## DATA PROVIDED
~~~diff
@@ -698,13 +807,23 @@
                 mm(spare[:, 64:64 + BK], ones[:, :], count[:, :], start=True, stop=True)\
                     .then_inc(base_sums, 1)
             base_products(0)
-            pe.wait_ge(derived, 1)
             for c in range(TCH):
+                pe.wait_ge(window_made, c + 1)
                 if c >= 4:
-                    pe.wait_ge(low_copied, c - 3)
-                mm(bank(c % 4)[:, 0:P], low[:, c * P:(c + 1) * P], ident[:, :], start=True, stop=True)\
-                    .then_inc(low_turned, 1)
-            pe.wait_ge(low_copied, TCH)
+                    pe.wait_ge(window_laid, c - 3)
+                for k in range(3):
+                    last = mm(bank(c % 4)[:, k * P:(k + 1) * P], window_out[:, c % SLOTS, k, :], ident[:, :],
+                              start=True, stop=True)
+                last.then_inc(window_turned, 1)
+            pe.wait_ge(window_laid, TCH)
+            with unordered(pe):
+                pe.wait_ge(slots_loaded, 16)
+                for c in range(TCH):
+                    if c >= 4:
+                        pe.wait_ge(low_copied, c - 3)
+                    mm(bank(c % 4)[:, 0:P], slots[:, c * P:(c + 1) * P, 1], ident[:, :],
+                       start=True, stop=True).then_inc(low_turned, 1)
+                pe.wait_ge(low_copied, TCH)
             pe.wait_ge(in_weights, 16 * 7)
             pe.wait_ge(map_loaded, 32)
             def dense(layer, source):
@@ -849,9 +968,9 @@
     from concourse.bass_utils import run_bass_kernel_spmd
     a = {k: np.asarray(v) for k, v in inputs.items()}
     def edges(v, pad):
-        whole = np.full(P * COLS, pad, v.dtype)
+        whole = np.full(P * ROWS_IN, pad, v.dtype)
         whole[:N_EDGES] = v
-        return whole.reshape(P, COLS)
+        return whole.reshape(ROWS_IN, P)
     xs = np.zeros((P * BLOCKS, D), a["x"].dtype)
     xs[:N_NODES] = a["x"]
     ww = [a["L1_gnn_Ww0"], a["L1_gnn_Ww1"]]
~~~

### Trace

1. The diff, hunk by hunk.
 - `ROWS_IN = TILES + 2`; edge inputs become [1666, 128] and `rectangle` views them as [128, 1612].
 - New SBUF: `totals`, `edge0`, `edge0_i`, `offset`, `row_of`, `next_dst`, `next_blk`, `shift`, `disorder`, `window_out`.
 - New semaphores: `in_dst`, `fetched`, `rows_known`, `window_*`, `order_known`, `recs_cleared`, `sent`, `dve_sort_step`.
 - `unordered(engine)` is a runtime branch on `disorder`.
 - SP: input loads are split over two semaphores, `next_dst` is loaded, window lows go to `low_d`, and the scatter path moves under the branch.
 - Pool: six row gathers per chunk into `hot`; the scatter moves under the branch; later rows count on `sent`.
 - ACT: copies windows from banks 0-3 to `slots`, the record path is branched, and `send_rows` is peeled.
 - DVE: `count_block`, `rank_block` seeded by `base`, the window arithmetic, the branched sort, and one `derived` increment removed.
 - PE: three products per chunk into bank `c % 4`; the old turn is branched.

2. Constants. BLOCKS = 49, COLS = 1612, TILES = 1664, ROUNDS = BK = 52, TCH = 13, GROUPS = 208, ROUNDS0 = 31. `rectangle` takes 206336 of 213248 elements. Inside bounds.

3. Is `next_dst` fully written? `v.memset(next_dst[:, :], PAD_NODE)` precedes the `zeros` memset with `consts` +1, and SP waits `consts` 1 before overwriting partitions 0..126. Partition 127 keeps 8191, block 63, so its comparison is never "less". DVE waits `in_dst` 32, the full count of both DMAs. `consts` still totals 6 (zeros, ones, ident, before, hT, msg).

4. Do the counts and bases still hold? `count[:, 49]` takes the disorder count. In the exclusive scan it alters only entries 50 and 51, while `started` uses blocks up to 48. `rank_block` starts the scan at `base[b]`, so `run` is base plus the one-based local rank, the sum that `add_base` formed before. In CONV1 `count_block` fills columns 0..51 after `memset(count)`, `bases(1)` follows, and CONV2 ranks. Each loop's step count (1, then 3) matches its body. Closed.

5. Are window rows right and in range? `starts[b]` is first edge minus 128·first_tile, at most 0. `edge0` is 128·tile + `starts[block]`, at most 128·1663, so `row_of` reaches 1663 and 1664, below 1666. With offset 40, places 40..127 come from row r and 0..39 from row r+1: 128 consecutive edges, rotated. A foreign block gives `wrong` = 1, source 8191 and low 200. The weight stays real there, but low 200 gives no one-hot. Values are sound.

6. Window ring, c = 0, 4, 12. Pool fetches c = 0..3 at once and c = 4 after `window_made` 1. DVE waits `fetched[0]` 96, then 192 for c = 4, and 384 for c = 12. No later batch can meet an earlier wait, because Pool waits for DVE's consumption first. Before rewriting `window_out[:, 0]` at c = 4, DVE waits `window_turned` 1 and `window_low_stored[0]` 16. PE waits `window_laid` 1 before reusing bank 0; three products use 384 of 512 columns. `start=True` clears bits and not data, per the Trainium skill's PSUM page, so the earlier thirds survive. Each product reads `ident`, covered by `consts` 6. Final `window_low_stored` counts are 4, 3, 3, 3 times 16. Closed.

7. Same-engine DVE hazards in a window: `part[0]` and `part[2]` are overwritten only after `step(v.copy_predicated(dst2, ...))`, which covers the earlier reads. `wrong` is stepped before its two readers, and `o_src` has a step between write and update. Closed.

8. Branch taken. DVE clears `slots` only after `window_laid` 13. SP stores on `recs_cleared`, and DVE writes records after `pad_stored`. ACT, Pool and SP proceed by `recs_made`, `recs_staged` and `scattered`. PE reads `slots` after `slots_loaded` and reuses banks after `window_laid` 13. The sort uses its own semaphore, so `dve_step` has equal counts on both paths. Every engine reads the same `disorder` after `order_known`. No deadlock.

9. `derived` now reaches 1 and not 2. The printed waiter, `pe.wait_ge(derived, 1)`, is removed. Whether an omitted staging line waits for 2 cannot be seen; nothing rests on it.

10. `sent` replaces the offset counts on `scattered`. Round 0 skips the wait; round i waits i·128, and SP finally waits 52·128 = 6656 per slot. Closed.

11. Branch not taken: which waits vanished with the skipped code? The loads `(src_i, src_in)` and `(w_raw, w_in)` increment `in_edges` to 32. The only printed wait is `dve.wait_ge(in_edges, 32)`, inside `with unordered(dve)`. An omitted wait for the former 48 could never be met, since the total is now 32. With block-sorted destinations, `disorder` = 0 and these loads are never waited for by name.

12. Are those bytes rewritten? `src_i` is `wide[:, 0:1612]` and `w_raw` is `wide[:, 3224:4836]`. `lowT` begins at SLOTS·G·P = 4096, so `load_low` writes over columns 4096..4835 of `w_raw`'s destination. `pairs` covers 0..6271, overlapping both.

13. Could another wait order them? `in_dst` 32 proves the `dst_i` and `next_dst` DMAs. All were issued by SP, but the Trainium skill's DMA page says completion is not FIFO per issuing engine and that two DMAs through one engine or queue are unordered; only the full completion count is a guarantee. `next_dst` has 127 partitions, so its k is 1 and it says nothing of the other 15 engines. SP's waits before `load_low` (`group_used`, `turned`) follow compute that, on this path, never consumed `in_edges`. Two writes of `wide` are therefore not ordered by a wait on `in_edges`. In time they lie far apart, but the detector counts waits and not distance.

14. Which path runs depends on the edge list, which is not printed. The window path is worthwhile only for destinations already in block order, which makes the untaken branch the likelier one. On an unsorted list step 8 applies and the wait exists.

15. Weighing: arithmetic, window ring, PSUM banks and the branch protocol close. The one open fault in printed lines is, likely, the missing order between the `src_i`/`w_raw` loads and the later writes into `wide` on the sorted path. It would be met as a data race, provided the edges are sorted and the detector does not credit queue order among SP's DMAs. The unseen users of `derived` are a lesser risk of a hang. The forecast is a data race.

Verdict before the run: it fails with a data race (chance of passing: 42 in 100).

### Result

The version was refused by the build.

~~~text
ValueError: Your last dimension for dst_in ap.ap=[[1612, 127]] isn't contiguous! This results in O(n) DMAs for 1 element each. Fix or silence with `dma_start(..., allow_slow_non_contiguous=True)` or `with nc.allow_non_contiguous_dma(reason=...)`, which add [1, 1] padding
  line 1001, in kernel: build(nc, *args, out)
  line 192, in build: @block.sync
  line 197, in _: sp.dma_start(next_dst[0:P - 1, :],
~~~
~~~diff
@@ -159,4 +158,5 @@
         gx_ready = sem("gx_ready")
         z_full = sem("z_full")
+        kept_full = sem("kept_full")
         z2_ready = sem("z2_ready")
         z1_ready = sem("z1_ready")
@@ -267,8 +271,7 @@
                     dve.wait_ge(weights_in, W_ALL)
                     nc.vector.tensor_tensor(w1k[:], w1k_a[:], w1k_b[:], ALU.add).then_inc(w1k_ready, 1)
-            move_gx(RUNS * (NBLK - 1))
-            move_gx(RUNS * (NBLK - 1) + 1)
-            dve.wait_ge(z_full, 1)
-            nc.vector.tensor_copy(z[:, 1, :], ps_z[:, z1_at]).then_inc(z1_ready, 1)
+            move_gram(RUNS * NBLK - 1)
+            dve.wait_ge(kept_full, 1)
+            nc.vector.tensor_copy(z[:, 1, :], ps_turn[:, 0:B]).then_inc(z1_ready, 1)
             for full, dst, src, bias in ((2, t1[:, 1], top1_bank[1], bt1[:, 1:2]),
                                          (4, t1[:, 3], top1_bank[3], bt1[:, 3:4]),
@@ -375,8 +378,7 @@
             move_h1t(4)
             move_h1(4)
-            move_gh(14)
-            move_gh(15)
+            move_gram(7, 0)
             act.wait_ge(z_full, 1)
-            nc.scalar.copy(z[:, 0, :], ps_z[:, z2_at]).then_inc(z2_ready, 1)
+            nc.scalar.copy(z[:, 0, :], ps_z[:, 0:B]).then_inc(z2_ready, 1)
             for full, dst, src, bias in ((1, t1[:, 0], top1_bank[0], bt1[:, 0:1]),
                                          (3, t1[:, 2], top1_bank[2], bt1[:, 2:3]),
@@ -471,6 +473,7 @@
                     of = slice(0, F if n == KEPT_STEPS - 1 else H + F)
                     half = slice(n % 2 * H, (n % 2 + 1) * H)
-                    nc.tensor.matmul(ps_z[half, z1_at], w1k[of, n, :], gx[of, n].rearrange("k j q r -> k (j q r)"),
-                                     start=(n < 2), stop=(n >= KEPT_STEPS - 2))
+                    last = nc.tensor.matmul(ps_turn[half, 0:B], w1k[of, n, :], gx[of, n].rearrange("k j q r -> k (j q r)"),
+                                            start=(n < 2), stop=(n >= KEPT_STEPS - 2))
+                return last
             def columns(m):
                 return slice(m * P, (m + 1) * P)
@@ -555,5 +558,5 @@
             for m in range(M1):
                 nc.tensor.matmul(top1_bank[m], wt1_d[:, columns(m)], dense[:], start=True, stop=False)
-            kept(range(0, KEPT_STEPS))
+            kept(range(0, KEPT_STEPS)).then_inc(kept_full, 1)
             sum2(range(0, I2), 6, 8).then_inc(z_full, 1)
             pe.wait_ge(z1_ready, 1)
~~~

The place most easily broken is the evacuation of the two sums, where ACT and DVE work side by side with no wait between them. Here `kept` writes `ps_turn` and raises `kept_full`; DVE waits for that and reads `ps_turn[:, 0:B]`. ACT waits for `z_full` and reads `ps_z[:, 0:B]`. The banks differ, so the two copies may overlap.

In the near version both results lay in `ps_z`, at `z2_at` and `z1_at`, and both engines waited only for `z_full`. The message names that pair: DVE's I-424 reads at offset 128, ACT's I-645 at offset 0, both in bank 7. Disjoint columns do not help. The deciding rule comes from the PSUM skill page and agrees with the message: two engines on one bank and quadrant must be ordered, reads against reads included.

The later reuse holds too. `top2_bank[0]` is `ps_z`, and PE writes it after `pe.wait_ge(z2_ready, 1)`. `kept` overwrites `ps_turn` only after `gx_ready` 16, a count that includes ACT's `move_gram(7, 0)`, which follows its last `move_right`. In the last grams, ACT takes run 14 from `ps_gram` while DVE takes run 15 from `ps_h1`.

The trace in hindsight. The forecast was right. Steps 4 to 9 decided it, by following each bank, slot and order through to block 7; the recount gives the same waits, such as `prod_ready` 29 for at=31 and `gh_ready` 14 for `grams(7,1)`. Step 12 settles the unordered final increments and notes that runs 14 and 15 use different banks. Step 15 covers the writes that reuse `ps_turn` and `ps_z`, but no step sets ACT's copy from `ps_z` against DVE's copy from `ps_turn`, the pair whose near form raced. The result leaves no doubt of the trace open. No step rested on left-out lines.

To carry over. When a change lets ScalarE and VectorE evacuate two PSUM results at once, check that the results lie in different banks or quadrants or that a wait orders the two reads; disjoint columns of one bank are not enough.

## WHAT YOU NEED TO DO
Reply with nothing but the number of lines in the listing that include "destinations".

## RESPONSE
2